Samarinda (ANTARA) - Gerakan Antihoaks Jurnalis Kalimantan Timur (GAHJKT) bekerja sama dengan Dinas Komunikasi dan Informasi (Kominfo) Kaltim, menggelar Sosialisasi Edukasi dan Literasi di 30 sekolah yang ada di Provinsi Kalimantan Timur, dalam rangka menangkal dan mengurangi informasi yang tidak benar beredar di masyarakat.
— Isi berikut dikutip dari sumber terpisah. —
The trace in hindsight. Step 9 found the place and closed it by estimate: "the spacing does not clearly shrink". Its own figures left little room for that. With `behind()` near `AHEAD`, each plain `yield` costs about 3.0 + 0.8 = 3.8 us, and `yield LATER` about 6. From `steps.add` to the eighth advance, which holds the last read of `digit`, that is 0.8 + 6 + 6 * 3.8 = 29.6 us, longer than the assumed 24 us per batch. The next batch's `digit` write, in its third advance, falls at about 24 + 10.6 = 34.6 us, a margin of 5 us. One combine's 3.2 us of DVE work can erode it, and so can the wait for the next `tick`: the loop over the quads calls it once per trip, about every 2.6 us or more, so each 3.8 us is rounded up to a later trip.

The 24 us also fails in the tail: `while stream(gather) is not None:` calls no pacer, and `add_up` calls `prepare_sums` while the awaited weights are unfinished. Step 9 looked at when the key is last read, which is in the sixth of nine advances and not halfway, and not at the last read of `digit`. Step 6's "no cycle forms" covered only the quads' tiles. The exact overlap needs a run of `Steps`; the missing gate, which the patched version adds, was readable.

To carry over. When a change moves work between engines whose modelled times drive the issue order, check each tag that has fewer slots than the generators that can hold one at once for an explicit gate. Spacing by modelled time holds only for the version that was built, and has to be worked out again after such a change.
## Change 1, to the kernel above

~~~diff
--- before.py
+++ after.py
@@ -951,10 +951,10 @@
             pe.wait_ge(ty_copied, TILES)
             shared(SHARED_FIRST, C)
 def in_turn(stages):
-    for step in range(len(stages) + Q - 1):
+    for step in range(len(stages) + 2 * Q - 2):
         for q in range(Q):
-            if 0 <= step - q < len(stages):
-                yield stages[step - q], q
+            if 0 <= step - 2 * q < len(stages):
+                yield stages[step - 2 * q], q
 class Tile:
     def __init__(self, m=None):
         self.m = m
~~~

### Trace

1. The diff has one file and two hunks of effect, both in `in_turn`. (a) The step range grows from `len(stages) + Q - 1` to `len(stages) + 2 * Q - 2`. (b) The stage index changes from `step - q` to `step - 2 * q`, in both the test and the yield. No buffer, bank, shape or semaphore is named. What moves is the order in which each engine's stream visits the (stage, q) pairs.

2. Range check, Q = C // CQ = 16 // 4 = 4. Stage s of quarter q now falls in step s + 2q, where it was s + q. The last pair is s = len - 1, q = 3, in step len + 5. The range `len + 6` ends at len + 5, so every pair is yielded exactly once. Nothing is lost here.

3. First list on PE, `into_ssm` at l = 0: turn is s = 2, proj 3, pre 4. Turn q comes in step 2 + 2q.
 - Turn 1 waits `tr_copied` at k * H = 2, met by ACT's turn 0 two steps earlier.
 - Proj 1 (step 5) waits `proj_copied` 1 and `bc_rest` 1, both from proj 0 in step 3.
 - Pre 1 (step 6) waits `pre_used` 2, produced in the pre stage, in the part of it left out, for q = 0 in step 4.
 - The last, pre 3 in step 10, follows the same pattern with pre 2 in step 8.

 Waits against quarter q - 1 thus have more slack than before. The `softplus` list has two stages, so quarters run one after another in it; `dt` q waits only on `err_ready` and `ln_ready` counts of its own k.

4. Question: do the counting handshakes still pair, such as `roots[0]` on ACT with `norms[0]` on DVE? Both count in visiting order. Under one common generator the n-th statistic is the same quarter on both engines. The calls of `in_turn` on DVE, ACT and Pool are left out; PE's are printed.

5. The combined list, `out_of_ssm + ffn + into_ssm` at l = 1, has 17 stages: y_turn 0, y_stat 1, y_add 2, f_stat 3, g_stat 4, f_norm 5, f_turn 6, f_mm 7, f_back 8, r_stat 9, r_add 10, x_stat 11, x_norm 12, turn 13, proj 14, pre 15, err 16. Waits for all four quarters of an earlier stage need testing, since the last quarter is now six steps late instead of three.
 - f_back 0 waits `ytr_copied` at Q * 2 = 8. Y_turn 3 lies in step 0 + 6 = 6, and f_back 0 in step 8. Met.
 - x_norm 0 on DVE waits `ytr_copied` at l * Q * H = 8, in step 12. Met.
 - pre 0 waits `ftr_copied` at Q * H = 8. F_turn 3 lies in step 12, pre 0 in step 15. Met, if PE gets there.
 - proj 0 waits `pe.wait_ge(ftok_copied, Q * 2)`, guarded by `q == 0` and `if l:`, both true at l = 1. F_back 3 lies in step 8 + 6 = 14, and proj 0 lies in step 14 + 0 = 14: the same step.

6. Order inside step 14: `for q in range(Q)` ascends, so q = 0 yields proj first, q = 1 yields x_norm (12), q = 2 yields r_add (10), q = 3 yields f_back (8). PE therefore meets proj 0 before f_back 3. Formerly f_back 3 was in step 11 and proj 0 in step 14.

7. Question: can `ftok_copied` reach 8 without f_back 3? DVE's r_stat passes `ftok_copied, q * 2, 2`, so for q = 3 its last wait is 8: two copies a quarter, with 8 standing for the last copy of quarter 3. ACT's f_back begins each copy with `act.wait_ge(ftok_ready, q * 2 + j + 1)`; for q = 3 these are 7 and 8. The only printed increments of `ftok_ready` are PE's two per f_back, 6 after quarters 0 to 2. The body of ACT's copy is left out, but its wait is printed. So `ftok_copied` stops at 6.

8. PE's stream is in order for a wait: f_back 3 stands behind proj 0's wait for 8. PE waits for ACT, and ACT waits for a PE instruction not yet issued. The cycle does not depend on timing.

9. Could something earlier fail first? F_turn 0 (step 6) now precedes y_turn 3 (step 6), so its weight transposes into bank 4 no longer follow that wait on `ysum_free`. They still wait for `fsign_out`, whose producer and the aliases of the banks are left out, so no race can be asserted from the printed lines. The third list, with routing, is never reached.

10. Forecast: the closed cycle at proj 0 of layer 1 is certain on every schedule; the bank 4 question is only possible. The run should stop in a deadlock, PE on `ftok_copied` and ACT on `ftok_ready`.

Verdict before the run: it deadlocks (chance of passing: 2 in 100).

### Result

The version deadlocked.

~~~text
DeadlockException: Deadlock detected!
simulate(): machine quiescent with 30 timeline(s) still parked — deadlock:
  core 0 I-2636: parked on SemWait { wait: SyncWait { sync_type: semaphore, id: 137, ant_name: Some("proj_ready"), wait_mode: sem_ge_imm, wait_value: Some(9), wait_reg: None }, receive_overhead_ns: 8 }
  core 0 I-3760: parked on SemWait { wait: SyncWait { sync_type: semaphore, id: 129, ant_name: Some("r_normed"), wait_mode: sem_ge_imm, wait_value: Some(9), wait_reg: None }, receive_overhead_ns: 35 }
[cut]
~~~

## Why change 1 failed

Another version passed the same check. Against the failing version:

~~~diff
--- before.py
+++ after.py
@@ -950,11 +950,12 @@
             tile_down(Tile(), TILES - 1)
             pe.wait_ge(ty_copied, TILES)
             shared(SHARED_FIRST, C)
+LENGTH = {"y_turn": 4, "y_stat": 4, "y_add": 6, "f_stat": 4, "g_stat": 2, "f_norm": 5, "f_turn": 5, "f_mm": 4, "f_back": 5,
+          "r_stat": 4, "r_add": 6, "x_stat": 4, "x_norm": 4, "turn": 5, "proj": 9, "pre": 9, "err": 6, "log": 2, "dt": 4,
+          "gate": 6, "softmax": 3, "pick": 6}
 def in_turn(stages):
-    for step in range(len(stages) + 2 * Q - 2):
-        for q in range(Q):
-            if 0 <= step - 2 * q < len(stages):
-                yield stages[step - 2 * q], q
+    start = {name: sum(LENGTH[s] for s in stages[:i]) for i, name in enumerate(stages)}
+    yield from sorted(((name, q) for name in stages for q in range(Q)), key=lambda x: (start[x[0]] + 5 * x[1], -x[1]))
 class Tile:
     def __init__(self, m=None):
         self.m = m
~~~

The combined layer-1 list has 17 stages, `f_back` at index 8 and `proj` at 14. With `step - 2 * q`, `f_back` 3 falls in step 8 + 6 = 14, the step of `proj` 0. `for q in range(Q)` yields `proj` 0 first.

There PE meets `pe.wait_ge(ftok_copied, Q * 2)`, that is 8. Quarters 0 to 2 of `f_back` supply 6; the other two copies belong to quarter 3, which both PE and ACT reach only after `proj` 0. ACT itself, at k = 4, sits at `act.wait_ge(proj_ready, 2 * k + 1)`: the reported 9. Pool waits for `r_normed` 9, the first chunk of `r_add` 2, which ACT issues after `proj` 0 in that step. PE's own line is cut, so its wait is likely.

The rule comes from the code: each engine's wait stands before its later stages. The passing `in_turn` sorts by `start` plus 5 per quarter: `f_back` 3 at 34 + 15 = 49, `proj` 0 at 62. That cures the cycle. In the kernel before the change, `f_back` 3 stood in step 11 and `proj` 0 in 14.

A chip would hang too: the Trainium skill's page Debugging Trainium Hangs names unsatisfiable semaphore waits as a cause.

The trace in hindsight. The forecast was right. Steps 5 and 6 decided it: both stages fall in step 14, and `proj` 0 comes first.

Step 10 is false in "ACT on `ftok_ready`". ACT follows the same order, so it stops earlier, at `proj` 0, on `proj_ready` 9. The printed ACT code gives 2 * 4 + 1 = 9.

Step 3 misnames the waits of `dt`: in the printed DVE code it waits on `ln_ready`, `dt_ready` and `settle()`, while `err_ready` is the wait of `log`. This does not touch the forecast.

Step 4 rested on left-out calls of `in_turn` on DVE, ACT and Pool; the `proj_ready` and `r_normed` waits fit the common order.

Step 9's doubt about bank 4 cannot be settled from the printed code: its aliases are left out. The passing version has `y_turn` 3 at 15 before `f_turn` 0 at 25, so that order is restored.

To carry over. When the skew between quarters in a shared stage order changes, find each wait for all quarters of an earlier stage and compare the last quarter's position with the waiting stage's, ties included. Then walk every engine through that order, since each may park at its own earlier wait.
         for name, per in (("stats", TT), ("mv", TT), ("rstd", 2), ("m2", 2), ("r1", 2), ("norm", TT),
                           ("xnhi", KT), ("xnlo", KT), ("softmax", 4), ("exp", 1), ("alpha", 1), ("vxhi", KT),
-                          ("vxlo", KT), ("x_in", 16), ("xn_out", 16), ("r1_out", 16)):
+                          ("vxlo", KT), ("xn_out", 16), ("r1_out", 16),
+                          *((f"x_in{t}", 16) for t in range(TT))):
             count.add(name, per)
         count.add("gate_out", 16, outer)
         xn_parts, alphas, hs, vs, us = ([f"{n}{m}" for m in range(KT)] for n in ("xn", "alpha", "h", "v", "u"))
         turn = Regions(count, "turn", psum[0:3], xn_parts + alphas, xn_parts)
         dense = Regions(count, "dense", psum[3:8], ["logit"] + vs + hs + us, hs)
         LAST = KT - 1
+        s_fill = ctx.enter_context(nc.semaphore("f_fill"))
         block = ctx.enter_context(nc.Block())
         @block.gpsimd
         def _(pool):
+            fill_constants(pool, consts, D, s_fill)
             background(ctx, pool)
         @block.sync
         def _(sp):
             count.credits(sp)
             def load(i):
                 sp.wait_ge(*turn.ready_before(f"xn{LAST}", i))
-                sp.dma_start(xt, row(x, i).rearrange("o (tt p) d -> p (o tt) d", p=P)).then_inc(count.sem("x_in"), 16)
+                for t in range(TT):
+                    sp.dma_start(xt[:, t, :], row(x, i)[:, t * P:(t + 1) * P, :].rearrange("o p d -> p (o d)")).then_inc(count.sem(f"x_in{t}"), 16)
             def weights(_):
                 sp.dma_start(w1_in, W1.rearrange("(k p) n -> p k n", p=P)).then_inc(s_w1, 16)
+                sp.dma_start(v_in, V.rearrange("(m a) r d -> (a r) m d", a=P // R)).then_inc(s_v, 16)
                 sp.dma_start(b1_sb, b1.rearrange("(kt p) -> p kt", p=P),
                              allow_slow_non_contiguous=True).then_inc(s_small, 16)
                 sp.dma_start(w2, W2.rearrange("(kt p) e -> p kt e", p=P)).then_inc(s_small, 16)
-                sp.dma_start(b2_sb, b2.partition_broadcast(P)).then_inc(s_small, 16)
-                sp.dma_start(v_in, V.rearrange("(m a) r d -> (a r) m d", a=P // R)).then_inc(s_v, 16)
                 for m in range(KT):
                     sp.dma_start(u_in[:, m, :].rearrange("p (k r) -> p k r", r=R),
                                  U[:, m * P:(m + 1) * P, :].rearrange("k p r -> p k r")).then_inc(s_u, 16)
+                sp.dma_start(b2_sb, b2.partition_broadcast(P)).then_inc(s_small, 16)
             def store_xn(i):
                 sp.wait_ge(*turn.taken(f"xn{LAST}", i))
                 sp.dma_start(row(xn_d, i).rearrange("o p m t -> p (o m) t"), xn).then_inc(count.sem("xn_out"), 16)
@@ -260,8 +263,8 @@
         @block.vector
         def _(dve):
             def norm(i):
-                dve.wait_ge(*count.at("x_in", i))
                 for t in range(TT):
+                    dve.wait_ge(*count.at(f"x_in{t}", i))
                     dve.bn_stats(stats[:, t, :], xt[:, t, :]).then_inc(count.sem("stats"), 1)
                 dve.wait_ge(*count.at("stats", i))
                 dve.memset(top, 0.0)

Ketua Gerakan Antihoaks Jurnalis Kalimantan Timur, Charles Siahaan, di Samarinda, Senin (11/11) mengatakan kegiatan yang dlaksanakan mulai 4 November-15 November 2019 ini berlangsung di tiga wilayah yaitu Balikpapan, Kutai Kartanegara (Kukar), dan Samarinda.
"Dua wilayah, yaitu Balikpapan dan Tenggarong, telah digelar lebih dulu sejak 4 November 2019 lalu. Sementara di Samarinda, pelaksanaan akan mulai serentak pada Senin, 11 November 2019," kata Carles.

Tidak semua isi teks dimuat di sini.